Triaxial galaxies containing massive black holes or central density cusps

The box orbits that form the backbone of a triaxial elliptical galaxy carry stars arbitrarily close to the centre. In this paper we investigate how these orbits are affected if either (i) a massive black hole lurks at the centre, or (ii) the stellar density becomes arbitrarily large near the centre.

Elementary considerations show that a point mass at the centre will eventually disrupt the crucial box orbits by subjecting stars on these orbits to large-angle deflections. Numerical experiments show that the time-scale for disruption of box orbits by weaker encounters is comparable with the time for disruption by these hard encounters, and that the disruptive effect of the central mass can be modelled by a series of discrete scattering events.

We argue that over a Hubble time a central black hole with 2 per cent of the core mass will disrupt most box orbits with apocentres interior to about 1 kpc. This may lead to an abrupt loss of triaxiality throughout the galaxy, but a simple calculation suggests that the loss of triaxiality will be confined to the centre.

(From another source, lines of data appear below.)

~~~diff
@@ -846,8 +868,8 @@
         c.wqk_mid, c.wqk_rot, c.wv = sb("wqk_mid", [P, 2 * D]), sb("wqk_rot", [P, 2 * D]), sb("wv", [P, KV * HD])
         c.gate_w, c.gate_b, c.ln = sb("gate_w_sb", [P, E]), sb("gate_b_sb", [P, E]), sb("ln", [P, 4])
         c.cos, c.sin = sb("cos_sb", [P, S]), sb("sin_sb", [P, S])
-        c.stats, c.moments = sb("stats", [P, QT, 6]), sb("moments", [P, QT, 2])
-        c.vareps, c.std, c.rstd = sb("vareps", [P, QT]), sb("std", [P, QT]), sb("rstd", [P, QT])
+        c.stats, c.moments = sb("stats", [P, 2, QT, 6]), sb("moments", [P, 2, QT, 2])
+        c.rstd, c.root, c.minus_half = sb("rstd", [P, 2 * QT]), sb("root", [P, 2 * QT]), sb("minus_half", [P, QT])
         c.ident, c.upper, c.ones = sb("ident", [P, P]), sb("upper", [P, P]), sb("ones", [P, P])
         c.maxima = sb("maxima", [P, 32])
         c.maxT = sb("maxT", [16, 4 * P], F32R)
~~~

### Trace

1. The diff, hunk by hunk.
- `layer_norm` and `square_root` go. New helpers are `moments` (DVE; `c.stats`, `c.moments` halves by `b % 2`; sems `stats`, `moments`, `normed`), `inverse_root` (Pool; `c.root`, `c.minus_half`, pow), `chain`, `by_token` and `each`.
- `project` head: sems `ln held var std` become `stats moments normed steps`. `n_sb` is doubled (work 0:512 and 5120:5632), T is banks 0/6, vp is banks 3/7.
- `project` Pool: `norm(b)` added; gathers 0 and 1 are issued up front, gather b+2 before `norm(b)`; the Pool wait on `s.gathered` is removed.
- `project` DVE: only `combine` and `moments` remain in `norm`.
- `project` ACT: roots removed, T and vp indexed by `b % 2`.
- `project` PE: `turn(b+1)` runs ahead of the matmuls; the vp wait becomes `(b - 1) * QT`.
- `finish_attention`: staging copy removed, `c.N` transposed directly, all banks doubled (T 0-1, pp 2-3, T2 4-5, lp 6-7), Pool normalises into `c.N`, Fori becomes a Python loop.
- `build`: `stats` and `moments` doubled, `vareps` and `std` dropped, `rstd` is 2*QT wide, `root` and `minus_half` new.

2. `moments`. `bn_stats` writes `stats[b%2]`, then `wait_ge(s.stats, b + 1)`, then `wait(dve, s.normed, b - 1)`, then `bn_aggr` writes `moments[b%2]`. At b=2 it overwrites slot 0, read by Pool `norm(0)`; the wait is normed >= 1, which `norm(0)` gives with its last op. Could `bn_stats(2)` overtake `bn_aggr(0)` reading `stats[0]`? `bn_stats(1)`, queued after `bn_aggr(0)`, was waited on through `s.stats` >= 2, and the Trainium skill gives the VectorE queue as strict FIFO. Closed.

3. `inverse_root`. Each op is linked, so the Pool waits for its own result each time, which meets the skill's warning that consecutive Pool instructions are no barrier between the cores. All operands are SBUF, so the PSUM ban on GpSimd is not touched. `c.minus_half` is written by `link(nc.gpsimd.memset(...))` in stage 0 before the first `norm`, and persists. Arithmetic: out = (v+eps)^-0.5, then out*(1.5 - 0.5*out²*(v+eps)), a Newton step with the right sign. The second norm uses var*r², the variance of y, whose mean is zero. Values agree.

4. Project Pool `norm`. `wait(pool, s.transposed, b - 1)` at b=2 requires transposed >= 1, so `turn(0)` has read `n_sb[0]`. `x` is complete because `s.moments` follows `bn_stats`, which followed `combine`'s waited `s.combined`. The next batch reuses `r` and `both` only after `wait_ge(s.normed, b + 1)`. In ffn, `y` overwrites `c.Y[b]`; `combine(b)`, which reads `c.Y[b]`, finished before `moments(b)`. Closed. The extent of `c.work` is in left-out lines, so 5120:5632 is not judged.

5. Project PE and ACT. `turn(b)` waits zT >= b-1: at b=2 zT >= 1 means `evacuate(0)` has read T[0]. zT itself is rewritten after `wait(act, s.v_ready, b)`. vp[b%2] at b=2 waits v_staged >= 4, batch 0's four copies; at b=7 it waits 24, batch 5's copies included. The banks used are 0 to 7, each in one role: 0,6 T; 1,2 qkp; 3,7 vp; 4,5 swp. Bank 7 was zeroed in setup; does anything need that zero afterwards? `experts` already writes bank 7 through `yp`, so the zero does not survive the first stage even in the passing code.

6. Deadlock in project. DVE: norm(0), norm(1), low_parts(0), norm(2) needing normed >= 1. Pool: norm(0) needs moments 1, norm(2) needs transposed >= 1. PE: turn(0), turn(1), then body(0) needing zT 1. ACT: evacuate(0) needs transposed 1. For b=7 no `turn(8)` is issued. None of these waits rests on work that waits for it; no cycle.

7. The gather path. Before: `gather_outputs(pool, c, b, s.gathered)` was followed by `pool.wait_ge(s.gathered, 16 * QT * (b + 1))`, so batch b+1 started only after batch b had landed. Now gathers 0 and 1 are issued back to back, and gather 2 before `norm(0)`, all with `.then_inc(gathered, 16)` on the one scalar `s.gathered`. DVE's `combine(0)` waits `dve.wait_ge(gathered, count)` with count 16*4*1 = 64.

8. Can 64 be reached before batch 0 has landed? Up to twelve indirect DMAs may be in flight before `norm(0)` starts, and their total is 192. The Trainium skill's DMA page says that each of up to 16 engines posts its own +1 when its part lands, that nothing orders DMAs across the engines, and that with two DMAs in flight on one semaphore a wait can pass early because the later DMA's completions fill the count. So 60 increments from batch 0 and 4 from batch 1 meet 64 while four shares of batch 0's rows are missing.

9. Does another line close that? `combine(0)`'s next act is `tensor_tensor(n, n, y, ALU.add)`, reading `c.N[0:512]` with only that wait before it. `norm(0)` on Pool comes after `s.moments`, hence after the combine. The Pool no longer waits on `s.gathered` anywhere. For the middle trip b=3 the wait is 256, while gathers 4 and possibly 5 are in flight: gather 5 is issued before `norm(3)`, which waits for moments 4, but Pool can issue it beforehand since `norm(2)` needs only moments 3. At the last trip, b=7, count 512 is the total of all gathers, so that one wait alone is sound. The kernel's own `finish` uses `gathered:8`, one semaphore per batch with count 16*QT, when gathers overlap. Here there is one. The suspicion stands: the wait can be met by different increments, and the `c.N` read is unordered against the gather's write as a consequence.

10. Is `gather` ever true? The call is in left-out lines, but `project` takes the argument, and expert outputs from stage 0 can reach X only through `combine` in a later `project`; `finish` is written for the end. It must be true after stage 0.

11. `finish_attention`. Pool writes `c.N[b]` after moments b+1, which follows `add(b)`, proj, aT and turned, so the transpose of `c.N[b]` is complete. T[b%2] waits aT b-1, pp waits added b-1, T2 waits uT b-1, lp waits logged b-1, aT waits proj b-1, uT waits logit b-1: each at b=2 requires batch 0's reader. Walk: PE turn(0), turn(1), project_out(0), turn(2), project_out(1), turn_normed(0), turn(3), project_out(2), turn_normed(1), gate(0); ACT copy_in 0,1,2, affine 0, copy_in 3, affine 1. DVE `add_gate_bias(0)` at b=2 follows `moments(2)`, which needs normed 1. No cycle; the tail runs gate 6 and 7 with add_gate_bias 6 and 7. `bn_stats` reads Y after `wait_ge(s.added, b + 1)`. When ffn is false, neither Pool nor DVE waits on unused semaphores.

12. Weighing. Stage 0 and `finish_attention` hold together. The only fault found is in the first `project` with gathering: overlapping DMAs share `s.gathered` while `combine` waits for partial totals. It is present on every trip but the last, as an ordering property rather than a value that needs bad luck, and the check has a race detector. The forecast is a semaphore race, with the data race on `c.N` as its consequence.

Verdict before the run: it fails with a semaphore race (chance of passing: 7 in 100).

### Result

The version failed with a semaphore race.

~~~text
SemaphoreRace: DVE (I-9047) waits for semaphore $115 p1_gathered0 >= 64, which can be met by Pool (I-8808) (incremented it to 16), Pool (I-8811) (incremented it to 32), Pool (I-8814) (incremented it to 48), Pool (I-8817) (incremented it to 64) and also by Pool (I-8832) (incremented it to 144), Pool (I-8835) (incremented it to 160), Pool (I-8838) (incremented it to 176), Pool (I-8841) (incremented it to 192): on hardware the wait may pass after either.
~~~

We calculate that a |$10^8 M_\odot$| black hole at the centre of a typical giant elliptical is currently disrupting stars at a rate |$\simeq 4\times 10^{-6} M_\odot \,\text{yr}^{-1}$| if the galaxy is triaxial, and |$\simeq 2\times 10^{-7} M_\odot \,\text{yr}^{-1}$| if it is axisymmetric.

We show that regular box orbits persist in systems with singular central densities such as that implied by carrying the r^1/4 law all the way to r = 0. Indeed, at low energies, Schwarzschild's model allows fewer box orbits than a model with the same axis ratios in which the central density diverges at the centre as in the standard r^1/4 model.